== ABOUT THIS TASK ==
Copy out each line of the data that holds the word "covers".

EXTRACTED MATERIAL: Begin

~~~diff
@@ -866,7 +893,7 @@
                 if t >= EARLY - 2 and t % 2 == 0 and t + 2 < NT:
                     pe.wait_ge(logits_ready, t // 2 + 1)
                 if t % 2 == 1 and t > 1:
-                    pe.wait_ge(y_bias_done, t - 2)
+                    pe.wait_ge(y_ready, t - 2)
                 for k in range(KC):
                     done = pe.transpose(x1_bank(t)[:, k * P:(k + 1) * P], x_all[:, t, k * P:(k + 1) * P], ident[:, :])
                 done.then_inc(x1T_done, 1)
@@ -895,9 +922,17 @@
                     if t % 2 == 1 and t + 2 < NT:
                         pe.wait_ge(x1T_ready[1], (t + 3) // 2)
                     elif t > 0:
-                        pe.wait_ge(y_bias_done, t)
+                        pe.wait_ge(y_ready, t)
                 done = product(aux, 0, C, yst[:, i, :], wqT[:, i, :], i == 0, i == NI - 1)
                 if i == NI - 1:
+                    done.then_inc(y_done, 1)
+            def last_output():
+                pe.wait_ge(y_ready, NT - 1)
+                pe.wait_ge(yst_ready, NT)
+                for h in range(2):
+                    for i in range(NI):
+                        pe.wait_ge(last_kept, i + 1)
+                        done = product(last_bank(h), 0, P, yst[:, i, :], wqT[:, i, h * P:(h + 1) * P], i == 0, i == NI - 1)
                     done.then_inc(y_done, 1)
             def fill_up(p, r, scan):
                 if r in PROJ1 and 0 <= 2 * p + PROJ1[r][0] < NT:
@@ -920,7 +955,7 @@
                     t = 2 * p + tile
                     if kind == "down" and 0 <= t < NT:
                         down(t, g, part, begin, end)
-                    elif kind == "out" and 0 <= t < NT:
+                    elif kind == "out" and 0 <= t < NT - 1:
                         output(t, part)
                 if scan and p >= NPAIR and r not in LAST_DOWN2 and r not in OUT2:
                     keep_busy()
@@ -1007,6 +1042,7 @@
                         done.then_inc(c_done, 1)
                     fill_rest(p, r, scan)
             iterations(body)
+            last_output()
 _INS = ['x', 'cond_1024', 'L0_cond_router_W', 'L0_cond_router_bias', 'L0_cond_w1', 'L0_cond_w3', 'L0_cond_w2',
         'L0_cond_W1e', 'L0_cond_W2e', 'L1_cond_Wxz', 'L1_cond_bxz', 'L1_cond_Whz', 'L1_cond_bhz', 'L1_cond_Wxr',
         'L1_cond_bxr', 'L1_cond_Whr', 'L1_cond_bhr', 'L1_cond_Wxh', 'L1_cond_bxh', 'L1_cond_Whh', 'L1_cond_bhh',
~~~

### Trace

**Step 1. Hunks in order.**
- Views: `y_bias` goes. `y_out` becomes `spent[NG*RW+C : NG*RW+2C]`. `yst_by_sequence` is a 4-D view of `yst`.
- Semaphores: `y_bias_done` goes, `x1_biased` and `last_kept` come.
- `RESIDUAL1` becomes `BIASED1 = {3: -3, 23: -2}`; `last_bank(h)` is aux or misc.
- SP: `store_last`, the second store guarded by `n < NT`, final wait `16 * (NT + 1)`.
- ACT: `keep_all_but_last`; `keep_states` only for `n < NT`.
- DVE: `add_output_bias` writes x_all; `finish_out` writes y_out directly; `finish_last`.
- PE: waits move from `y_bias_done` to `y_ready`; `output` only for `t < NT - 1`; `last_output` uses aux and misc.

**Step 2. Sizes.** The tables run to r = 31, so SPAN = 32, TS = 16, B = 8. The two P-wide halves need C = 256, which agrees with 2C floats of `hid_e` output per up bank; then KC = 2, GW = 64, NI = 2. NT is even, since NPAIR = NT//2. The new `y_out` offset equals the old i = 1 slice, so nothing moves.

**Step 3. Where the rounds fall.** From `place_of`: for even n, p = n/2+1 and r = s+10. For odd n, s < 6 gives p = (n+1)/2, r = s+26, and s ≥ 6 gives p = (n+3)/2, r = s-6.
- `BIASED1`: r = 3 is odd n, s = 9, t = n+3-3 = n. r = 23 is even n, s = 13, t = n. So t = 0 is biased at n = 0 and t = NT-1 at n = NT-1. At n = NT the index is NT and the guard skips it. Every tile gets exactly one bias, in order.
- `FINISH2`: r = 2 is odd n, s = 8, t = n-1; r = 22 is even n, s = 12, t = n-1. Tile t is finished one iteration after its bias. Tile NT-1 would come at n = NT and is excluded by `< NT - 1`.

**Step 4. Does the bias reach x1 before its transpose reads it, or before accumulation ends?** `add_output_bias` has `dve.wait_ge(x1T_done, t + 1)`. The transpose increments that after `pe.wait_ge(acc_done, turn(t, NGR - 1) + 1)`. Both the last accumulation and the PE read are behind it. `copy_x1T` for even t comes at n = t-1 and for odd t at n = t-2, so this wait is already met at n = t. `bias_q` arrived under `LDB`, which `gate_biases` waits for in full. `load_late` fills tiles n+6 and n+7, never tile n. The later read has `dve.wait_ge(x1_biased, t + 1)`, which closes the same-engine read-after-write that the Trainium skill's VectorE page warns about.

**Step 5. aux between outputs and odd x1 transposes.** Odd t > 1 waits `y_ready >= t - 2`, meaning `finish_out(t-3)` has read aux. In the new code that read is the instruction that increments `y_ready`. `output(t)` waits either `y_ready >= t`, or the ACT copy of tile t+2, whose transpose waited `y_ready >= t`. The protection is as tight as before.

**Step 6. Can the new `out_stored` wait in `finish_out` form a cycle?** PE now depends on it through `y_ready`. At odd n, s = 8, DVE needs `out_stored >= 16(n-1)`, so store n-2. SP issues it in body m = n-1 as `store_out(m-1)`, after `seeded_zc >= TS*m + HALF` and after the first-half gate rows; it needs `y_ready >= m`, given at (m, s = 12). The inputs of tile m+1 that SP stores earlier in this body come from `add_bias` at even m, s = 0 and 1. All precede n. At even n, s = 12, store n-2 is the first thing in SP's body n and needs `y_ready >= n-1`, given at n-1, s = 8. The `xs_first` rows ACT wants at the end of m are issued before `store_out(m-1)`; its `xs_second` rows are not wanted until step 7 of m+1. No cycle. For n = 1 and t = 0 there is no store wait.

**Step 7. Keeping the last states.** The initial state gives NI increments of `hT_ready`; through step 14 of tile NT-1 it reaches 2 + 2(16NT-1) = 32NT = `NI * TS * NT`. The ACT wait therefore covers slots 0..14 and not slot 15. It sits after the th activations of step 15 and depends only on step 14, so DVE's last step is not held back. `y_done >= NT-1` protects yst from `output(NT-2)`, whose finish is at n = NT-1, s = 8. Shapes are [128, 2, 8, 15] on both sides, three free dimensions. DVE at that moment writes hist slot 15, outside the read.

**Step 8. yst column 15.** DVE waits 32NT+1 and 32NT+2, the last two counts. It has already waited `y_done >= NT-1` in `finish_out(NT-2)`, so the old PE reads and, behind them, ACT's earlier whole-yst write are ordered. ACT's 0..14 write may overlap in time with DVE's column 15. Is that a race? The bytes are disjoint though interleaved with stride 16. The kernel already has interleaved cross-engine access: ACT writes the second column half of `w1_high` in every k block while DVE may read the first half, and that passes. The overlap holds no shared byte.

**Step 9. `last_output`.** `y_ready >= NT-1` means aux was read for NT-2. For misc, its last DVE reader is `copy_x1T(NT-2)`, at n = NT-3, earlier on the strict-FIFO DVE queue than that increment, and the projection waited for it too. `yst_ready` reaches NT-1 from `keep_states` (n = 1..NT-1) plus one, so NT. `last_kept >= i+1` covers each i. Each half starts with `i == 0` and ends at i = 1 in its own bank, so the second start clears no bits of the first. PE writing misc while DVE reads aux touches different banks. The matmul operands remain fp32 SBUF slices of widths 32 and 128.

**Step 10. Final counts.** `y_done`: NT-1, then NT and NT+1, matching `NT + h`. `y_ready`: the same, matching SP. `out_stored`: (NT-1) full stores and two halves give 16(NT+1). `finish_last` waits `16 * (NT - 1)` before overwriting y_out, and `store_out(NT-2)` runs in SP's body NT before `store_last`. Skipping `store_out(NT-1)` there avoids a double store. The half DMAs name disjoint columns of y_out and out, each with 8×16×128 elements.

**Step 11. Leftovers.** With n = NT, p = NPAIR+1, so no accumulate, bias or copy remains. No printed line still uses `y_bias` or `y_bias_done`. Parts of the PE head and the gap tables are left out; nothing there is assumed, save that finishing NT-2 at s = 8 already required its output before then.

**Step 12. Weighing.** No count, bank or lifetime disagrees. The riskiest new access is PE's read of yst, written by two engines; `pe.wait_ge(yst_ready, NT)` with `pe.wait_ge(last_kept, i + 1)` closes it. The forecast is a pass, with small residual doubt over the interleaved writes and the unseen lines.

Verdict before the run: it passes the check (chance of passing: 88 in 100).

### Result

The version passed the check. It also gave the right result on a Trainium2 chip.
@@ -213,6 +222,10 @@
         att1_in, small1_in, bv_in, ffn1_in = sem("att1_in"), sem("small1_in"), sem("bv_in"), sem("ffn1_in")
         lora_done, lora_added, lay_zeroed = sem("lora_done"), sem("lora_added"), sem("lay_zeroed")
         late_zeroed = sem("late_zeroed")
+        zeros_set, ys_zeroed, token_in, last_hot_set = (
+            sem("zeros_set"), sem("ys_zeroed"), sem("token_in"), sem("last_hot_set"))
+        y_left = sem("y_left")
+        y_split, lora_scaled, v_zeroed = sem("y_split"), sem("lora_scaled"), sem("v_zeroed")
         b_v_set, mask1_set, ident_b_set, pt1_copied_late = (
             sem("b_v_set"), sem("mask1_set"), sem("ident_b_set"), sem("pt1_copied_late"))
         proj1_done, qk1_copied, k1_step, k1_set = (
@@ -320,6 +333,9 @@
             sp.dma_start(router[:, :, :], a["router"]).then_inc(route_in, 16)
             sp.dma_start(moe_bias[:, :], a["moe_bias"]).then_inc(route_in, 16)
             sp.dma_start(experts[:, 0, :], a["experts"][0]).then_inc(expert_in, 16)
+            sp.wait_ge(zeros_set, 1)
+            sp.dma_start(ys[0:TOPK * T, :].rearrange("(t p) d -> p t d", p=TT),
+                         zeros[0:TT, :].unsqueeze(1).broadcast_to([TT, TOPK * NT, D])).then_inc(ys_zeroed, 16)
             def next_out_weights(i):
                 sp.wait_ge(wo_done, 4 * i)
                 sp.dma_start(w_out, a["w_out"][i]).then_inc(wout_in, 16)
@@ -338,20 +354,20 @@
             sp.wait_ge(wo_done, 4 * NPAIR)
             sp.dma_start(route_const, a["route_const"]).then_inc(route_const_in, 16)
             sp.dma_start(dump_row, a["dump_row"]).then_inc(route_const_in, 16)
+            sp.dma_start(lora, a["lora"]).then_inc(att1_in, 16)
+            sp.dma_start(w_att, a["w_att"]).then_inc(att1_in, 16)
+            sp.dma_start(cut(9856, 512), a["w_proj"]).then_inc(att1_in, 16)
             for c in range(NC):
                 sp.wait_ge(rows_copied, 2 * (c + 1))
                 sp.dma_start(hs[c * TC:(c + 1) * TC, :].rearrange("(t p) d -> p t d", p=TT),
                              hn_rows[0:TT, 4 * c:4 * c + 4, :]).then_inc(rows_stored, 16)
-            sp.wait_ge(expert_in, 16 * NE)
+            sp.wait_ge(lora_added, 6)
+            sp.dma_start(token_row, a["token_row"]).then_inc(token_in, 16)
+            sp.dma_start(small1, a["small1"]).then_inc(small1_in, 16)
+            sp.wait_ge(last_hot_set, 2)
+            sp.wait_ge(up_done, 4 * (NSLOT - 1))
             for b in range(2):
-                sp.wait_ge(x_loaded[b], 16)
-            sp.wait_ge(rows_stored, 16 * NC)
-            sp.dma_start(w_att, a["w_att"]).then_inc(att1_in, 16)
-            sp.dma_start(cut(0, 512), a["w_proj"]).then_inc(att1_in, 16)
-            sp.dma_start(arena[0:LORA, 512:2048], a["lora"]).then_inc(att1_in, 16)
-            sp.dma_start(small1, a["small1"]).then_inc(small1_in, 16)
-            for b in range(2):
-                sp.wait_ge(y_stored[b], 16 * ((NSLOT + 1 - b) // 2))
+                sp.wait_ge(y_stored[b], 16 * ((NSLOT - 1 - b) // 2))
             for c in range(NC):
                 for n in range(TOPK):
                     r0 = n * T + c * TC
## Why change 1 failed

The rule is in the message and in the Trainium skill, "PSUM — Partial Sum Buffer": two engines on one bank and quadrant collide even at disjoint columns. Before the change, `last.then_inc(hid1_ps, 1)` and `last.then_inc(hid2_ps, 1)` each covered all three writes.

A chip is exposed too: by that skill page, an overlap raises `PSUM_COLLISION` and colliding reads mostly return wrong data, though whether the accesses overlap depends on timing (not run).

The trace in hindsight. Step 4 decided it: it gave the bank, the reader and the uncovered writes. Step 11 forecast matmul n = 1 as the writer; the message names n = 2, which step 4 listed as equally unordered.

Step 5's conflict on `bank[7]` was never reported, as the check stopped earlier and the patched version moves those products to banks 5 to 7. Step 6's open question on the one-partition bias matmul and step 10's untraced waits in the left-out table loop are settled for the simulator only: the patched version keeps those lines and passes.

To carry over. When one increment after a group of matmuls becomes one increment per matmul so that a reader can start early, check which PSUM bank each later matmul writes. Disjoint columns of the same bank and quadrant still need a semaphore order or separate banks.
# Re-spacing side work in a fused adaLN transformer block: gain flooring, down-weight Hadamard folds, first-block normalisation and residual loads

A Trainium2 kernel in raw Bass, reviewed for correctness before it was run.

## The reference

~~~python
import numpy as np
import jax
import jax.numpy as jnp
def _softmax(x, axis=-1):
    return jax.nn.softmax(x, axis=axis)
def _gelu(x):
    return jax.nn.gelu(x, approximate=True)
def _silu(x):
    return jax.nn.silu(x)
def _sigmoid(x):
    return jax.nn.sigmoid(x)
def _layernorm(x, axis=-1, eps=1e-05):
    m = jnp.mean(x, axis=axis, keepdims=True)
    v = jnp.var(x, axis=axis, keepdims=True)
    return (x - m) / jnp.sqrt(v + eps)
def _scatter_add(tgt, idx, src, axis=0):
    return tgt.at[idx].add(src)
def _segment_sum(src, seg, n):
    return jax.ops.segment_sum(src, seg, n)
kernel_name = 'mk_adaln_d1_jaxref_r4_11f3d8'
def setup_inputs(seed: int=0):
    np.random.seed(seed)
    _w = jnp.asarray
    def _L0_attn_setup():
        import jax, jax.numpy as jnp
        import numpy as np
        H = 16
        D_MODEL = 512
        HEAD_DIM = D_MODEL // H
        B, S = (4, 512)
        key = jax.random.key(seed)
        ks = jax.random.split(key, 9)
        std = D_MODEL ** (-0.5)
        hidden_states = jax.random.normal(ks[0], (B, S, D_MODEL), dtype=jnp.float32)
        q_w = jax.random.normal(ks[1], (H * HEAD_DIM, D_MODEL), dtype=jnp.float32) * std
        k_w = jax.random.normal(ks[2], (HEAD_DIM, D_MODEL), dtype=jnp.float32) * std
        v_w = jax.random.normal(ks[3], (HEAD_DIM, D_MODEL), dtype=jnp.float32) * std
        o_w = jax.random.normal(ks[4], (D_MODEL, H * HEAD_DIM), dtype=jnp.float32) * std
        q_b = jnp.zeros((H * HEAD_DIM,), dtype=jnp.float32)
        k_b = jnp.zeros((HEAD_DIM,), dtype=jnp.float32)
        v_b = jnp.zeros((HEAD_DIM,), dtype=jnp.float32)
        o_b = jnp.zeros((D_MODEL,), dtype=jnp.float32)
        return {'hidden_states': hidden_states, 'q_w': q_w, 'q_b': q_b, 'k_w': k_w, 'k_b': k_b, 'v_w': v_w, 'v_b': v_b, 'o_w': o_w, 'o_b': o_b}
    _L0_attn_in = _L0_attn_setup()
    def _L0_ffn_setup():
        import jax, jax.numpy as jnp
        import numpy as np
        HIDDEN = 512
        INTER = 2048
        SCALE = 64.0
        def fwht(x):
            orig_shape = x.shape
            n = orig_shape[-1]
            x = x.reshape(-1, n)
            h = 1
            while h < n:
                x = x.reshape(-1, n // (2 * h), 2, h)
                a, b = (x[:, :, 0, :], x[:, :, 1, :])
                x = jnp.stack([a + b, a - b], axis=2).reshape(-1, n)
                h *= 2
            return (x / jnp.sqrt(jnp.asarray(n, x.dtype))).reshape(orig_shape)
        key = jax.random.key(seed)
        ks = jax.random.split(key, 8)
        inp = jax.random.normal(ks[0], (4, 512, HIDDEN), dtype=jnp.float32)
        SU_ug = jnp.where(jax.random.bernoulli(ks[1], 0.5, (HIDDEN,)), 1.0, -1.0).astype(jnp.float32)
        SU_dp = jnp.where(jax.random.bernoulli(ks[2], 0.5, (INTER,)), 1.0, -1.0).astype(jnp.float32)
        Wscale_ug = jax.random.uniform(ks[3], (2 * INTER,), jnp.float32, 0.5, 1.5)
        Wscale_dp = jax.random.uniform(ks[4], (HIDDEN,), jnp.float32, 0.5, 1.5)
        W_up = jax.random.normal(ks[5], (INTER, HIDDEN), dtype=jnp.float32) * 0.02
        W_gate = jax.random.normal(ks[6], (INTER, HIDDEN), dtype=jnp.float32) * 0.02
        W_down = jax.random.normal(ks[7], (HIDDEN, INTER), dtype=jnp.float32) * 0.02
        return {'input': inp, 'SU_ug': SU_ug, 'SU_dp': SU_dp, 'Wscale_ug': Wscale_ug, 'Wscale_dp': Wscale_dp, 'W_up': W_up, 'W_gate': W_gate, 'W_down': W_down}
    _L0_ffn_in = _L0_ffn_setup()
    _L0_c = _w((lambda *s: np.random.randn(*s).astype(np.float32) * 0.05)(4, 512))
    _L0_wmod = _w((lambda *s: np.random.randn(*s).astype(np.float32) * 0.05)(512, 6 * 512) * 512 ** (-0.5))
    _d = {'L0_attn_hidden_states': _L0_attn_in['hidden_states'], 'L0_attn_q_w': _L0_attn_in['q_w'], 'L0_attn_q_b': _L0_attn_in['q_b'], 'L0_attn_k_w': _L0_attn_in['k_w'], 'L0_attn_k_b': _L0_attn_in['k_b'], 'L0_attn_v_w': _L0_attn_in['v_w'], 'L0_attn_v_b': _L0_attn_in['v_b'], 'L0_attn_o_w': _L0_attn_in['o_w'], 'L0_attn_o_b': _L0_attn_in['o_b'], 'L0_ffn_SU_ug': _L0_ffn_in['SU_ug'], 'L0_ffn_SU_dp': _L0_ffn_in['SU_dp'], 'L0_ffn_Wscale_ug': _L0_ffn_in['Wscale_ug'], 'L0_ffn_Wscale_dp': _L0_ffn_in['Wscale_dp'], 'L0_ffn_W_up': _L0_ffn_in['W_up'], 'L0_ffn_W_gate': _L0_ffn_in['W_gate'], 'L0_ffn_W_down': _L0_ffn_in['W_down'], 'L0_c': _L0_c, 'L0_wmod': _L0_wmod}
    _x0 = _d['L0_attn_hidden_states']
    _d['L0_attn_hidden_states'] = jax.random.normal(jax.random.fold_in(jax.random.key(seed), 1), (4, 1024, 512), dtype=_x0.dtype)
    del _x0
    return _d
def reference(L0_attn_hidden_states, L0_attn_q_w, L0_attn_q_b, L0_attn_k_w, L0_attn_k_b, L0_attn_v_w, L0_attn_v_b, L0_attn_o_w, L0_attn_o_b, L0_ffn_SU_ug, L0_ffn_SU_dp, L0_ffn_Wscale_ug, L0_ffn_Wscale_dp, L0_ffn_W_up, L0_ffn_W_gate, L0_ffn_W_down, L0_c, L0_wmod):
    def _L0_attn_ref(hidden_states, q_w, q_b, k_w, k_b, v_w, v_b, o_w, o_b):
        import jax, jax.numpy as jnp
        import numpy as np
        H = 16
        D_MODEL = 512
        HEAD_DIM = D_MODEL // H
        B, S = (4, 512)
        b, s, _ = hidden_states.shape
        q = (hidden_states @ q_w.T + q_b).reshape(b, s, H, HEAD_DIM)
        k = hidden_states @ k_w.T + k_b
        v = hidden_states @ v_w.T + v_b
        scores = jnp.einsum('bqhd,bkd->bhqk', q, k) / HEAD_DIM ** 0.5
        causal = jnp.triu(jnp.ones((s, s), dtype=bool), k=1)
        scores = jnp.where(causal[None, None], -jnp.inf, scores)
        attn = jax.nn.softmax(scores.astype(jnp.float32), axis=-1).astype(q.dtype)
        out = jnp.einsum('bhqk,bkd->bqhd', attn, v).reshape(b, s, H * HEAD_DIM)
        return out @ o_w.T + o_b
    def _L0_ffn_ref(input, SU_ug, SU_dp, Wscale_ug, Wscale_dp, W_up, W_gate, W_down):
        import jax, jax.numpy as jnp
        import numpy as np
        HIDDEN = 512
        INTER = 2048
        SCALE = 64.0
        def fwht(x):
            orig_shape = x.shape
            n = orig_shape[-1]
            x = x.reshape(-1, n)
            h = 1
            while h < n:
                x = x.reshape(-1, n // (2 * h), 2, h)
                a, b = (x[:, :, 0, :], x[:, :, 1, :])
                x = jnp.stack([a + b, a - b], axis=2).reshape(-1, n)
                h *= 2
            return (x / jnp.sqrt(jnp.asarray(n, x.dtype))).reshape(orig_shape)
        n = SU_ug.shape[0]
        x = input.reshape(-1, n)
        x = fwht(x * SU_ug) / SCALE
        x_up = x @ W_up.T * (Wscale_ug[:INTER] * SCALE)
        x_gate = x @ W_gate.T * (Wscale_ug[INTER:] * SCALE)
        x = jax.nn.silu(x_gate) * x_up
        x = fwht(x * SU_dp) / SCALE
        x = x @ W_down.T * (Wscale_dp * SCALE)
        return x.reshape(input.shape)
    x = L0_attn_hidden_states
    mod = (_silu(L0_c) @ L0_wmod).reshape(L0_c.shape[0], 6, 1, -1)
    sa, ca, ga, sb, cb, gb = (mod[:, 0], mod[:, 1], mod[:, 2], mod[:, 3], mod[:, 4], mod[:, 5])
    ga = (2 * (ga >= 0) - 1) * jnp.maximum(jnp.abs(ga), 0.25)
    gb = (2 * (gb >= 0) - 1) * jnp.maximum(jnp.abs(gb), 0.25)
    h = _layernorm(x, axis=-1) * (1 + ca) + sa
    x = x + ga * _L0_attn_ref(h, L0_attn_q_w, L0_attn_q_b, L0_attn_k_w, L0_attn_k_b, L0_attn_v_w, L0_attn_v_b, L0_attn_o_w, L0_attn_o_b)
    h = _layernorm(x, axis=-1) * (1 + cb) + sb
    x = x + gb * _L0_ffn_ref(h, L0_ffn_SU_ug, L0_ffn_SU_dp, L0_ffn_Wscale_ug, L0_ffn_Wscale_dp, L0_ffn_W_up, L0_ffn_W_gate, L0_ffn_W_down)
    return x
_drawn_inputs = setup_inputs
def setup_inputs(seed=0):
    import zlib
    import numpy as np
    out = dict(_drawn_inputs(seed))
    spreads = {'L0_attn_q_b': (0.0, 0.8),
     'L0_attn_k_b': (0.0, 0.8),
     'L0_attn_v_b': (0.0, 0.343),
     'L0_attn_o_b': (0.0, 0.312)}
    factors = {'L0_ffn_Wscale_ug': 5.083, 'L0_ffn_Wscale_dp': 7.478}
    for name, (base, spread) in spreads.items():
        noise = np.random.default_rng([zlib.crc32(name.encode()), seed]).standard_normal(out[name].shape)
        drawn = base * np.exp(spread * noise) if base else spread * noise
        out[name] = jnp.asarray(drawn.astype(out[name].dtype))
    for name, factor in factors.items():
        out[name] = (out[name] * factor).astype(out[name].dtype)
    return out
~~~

EXTRACTED MATERIAL: End

== SOLUTION FOR THIS EXERCISE ==
**Step 7. Keeping the last states.** The initial state gives NI increments of `hT_ready`; through step 14 of tile NT-1 it reaches 2 + 2(16NT-1) = 32NT = `NI * TS * NT`. The ACT wait therefore covers slots 0..14 and not slot 15. It sits after the th activations of step 15 and depends only on step 14, so DVE's last step is not held back. `y_done >= NT-1` protects yst from `output(NT-2)`, whose finish is at n = NT-1, s = 8. Shapes are [128, 2, 8, 15] on both sides, three free dimensions. DVE at that moment writes hist slot 15, outside the read.
**Step 9. `last_output`.** `y_ready >= NT-1` means aux was read for NT-2. For misc, its last DVE reader is `copy_x1T(NT-2)`, at n = NT-3, earlier on the strict-FIFO DVE queue than that increment, and the projection waited for it too. `yst_ready` reaches NT-1 from `keep_states` (n = 1..NT-1) plus one, so NT. `last_kept >= i+1` covers each i. Each half starts with `i == 0` and ends at i = 1 in its own bank, so the second start clears no bits of the first. PE writing misc while DVE reads aux touches different banks. The matmul operands remain fp32 SBUF slices of widths 32 and 128.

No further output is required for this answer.